--- WHAT YOU SHOULD DO ---
Using the data beneath, show every line that includes the word "change".

--- TASK INPUT ---

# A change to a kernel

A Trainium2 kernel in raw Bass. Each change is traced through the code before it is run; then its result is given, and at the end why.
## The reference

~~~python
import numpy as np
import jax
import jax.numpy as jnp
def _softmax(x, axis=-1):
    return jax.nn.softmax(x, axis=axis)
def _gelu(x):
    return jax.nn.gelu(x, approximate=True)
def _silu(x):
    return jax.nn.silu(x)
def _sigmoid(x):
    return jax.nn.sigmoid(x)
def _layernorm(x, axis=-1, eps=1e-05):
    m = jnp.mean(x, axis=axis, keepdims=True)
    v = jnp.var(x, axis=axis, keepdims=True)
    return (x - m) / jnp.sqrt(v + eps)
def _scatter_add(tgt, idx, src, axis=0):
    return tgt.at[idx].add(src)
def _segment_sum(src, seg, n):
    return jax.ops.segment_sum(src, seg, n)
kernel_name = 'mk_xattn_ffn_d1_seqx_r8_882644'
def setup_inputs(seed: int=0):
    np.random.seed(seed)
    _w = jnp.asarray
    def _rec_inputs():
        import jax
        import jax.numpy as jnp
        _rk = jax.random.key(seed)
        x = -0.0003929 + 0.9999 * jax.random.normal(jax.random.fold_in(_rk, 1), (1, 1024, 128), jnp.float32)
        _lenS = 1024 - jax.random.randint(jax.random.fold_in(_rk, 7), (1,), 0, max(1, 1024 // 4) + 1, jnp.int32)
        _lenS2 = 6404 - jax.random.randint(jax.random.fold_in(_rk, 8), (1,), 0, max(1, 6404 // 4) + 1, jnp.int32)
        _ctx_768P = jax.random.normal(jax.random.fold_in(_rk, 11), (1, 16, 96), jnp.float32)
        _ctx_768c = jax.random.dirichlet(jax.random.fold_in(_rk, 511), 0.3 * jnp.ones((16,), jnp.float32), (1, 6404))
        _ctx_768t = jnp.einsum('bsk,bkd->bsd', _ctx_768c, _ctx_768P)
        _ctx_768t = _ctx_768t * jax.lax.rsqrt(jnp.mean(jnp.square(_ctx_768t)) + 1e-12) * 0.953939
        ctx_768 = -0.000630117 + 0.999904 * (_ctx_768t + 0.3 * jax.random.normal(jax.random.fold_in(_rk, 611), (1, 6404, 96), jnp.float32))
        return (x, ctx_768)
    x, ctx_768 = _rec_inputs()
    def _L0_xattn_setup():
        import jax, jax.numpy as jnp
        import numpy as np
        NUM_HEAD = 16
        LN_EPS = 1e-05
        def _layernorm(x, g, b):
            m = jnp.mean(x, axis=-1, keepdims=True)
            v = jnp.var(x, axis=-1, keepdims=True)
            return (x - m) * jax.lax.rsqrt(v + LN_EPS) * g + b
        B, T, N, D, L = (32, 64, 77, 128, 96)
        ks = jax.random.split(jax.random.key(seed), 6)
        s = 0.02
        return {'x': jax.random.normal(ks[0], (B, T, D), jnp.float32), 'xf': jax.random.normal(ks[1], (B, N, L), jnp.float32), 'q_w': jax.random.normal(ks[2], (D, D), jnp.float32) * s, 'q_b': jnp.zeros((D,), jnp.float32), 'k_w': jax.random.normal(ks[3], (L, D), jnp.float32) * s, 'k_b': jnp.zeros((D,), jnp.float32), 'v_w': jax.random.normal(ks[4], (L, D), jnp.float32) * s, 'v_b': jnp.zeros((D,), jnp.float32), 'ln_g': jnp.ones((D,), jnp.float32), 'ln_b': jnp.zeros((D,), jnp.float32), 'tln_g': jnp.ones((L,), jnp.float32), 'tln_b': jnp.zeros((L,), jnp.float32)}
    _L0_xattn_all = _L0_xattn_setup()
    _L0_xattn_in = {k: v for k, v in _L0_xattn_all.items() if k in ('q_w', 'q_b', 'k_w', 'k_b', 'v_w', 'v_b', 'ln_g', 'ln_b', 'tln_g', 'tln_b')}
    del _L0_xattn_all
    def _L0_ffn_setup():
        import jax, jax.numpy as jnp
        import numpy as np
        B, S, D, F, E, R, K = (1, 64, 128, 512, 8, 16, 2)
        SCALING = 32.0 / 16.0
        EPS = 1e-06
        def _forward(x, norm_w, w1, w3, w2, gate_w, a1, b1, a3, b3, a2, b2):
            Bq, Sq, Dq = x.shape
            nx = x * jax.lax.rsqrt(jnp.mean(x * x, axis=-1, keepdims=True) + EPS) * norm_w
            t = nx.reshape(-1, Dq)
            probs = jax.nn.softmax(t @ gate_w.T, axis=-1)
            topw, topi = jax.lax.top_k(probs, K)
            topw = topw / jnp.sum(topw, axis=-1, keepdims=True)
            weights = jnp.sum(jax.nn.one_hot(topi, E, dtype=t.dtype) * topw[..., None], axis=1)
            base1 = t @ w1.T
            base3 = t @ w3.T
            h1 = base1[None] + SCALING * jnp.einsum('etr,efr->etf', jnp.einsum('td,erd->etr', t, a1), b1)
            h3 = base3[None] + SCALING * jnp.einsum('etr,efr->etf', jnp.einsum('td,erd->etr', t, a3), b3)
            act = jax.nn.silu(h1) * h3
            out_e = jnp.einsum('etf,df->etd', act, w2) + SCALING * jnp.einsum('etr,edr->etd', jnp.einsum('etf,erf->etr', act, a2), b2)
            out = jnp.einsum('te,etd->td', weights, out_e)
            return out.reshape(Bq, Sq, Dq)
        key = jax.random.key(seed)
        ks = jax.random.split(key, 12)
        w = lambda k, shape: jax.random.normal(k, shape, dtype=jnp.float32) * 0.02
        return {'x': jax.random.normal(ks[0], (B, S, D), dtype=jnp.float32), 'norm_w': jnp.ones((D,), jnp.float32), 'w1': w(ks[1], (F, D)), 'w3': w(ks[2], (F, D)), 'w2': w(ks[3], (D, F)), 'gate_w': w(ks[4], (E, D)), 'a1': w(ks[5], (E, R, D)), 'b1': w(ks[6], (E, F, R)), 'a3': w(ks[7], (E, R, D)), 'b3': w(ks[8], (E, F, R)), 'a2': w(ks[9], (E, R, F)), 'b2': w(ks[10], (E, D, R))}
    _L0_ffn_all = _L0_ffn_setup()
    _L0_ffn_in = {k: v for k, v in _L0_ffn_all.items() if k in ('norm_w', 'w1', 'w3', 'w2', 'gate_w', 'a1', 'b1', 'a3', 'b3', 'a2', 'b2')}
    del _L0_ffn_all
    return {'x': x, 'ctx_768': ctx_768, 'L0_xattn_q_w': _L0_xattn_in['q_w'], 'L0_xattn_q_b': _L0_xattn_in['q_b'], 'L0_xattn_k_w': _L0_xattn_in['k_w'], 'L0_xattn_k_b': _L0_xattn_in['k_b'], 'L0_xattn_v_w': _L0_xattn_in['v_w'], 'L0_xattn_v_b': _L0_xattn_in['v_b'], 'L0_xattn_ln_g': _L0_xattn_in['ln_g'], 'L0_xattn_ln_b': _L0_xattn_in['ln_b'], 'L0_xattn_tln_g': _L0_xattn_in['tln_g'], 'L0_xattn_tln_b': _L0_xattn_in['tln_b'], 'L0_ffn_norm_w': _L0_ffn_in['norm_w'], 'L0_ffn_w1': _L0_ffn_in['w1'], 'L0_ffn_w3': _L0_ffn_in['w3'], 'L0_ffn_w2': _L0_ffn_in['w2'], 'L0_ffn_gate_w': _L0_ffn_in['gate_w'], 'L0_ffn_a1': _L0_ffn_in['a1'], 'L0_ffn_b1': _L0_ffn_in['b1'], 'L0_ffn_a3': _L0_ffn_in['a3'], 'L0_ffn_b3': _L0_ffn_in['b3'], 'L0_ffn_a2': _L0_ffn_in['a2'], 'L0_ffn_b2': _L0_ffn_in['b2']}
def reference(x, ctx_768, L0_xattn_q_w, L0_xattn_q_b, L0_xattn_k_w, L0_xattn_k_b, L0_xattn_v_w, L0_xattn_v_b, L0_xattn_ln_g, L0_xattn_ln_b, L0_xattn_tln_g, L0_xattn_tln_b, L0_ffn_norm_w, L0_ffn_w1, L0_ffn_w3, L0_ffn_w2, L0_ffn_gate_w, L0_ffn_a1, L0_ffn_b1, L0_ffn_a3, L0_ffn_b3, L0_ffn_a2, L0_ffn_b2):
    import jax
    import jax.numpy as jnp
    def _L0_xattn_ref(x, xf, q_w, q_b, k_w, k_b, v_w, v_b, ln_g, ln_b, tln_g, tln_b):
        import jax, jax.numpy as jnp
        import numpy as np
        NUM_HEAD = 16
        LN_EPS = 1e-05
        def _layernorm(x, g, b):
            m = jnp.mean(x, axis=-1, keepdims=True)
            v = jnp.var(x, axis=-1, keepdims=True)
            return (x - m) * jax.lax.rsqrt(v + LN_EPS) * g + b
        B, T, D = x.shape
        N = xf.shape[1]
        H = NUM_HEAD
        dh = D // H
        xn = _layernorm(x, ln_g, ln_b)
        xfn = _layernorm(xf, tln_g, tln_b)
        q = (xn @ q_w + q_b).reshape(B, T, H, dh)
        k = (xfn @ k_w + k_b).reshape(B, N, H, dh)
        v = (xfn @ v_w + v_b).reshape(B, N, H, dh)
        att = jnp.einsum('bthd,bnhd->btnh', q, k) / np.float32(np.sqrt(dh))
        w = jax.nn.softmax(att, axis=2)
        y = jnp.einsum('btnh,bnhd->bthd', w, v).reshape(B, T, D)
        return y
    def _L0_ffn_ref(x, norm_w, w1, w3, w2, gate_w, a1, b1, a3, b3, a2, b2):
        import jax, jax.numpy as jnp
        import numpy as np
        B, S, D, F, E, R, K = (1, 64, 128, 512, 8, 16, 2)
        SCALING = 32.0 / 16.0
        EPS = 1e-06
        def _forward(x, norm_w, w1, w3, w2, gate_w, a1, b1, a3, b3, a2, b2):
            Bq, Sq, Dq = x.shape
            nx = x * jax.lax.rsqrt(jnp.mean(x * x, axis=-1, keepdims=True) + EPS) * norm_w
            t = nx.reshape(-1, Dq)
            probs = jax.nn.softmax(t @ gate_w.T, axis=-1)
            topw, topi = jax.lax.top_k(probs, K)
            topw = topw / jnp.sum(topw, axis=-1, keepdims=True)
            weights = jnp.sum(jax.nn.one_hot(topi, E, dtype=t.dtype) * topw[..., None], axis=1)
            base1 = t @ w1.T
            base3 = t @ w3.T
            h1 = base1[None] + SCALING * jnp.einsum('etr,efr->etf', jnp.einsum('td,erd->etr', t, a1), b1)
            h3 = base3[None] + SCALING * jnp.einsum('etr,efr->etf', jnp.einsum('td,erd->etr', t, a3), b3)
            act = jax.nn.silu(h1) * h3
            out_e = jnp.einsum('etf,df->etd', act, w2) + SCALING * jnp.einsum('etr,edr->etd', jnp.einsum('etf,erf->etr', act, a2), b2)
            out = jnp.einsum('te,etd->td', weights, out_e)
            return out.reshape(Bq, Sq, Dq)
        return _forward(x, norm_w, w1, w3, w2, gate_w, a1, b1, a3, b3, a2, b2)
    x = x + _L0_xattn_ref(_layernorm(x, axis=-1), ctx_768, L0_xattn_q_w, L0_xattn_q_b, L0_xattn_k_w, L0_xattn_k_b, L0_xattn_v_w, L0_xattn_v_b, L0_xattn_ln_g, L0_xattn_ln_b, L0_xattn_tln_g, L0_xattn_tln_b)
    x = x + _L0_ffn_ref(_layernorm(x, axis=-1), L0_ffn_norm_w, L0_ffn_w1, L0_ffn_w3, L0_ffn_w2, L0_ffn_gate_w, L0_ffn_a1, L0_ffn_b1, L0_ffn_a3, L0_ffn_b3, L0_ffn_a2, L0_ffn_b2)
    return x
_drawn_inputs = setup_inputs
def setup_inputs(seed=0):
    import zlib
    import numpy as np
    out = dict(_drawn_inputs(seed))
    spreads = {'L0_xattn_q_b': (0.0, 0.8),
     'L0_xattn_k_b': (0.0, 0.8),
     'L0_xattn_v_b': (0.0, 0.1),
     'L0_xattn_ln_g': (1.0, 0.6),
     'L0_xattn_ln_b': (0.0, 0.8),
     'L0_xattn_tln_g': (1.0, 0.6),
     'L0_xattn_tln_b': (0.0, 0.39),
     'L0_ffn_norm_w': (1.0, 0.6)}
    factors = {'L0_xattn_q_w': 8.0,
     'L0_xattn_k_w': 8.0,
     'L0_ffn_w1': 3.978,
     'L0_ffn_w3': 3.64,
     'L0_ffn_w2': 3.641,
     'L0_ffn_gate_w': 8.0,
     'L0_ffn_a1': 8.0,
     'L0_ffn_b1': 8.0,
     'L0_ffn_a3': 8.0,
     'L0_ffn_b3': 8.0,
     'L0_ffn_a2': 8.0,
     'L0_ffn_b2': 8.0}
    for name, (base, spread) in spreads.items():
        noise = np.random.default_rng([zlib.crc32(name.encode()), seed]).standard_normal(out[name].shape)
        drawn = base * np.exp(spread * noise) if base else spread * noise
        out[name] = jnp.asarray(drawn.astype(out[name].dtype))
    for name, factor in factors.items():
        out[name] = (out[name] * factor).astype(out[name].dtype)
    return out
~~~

--- SOLUTION FOR THIS PROBLEM ---
# A change to a kernel
A Trainium2 kernel in raw Bass. Each change is traced through the code before it is run; then its result is given, and at the end why.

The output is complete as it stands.